* Work item *
The response must contain every line from the records below that has "expected".

Collected data entries
--- START ---

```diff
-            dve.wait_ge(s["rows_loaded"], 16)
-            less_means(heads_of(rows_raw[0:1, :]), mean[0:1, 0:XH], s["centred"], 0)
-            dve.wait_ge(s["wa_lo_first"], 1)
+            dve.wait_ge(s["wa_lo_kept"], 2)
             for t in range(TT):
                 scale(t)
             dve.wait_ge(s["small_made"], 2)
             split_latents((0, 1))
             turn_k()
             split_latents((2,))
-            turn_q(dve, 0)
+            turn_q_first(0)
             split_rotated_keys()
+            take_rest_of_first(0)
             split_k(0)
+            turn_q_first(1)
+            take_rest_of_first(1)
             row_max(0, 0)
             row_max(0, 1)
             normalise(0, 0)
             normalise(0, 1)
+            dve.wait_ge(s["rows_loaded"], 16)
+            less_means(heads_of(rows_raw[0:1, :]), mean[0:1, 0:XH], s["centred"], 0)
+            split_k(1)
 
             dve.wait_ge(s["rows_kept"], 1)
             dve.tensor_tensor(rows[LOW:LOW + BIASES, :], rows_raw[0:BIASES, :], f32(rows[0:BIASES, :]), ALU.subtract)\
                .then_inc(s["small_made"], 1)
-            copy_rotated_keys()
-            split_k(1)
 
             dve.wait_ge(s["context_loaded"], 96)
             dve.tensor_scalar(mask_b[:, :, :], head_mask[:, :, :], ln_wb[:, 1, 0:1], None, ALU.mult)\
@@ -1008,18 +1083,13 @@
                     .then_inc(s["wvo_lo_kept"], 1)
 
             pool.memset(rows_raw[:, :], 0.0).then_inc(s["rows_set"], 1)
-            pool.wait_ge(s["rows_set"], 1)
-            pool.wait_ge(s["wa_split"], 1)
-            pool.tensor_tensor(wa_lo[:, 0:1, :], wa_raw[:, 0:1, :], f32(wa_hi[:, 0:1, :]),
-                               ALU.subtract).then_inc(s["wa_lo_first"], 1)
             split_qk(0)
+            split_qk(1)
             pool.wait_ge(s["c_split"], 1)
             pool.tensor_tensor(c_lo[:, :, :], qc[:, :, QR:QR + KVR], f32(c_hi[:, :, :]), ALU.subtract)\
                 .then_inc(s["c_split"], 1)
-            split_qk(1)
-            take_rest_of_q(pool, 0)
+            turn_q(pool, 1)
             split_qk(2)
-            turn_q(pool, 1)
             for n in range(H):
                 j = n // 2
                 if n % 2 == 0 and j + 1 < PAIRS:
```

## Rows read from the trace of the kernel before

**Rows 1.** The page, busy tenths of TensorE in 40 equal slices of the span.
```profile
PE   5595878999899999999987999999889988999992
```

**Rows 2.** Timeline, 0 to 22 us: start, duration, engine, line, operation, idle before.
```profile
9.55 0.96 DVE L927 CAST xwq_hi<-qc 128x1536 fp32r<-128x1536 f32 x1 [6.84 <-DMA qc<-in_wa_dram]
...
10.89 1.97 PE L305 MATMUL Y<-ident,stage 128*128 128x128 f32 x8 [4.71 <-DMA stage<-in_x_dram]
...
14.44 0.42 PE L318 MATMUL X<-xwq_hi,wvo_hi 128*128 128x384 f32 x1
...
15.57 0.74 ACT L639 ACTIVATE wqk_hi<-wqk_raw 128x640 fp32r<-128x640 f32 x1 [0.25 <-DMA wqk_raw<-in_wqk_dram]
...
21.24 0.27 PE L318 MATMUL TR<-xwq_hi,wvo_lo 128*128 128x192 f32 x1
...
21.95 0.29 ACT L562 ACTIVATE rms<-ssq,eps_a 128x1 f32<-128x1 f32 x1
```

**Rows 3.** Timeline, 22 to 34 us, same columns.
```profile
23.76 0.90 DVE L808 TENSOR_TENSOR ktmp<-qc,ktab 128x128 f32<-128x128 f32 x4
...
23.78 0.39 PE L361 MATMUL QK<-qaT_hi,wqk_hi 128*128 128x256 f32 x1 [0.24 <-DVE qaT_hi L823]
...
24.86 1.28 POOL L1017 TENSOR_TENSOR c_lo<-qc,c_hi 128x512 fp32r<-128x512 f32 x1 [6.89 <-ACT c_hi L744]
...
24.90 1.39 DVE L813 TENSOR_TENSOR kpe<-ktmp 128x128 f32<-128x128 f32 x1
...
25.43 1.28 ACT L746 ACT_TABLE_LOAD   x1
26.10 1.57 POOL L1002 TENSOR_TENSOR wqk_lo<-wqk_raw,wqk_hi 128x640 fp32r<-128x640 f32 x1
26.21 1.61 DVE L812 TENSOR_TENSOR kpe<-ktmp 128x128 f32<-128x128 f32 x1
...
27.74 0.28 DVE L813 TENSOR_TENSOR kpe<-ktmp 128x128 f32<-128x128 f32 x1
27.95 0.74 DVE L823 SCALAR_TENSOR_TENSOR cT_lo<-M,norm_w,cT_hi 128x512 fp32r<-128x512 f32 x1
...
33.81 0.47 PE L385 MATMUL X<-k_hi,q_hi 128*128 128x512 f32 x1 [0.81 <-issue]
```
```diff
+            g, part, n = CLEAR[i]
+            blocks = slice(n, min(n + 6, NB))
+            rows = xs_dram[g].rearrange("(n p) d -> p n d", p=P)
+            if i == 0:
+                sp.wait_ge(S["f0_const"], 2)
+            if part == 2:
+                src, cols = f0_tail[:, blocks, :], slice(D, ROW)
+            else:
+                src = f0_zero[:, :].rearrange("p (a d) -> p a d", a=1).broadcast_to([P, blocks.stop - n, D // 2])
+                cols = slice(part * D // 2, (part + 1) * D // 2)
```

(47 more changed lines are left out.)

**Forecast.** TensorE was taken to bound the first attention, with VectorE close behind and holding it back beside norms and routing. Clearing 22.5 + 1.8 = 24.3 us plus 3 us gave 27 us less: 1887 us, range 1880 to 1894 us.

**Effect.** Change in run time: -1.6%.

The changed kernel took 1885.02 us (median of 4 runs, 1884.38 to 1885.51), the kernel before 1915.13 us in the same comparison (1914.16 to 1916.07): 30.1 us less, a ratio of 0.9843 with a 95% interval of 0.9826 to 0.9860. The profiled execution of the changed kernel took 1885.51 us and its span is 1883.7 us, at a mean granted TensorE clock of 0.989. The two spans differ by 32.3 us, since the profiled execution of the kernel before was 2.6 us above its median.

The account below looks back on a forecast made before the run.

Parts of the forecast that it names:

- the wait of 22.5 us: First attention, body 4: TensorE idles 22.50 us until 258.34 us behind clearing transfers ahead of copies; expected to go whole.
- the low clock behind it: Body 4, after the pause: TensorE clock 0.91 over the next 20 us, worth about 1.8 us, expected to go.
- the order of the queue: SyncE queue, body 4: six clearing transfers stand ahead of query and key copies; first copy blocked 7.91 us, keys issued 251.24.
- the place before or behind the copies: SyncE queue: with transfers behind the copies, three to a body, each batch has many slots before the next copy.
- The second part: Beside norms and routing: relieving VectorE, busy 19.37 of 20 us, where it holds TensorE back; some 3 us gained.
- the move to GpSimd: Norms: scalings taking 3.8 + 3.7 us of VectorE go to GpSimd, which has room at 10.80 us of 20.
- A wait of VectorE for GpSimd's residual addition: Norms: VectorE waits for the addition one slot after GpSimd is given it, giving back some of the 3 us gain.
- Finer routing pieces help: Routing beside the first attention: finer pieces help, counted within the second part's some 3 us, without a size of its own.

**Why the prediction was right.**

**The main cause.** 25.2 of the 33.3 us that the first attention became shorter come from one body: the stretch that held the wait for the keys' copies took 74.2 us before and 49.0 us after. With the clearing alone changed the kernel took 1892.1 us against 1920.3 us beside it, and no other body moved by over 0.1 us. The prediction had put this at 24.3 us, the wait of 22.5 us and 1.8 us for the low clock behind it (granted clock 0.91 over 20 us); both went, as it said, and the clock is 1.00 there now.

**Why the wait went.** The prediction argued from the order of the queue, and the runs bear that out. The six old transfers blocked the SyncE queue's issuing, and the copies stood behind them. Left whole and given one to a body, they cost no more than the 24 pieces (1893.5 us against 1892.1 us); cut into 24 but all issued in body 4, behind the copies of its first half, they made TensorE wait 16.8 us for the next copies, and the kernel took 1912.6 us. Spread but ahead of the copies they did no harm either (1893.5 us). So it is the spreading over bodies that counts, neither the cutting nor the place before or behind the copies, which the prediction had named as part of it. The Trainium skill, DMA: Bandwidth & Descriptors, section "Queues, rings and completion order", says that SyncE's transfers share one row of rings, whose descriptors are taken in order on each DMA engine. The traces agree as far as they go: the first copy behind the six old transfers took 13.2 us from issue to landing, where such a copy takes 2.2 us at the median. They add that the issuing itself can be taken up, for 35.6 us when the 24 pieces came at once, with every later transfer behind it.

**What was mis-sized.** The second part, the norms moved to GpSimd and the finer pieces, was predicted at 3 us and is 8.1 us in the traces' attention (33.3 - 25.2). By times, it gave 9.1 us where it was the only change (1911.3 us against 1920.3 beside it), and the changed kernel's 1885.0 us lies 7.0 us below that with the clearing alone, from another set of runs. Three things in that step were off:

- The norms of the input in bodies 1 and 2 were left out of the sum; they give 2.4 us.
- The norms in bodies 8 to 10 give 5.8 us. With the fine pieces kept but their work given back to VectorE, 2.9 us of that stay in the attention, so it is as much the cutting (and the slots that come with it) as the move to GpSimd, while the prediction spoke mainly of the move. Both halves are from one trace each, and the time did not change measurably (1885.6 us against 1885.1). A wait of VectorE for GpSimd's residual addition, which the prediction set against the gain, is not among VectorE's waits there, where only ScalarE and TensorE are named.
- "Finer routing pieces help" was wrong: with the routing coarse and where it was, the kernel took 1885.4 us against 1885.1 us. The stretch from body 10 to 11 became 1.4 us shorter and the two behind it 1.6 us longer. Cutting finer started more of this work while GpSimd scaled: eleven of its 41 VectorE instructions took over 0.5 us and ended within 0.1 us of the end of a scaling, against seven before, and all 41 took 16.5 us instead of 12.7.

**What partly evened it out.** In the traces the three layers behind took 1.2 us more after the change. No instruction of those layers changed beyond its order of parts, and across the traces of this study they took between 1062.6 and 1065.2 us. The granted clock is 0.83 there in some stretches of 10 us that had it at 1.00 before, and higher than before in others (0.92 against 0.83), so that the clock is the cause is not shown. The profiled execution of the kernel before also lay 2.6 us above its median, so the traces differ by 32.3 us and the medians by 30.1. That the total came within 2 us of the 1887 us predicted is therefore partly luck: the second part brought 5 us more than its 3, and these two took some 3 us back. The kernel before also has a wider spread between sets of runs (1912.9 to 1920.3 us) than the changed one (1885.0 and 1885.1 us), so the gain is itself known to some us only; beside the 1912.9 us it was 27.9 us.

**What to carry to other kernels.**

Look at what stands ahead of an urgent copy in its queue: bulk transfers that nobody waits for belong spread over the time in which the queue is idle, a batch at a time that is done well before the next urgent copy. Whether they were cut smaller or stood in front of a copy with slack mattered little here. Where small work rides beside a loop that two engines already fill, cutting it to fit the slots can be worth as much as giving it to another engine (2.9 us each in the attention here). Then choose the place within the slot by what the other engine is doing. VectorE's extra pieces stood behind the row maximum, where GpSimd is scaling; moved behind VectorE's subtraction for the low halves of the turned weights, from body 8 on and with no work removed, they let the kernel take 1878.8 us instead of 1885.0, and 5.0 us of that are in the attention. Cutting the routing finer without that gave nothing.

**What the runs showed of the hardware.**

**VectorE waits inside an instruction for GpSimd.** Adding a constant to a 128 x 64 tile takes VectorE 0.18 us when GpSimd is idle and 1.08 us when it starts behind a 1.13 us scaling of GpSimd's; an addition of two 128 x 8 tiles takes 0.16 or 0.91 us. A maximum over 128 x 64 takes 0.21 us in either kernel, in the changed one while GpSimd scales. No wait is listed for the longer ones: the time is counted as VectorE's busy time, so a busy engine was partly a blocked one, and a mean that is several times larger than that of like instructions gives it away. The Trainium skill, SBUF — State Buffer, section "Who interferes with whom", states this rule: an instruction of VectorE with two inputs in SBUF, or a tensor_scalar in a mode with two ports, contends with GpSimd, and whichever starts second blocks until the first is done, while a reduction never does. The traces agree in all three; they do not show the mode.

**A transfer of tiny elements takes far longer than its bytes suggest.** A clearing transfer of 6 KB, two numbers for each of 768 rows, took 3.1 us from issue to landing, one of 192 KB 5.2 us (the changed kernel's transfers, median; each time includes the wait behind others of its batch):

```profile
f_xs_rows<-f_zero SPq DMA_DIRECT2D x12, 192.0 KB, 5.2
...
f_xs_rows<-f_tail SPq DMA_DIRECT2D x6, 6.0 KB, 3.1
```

--- END ---

* Written response *
- the wait of 22.5 us: First attention, body 4: TensorE idles 22.50 us until 258.34 us behind clearing transfers ahead of copies; expected to go whole.
- the low clock behind it: Body 4, after the pause: TensorE clock 0.91 over the next 20 us, worth about 1.8 us, expected to go.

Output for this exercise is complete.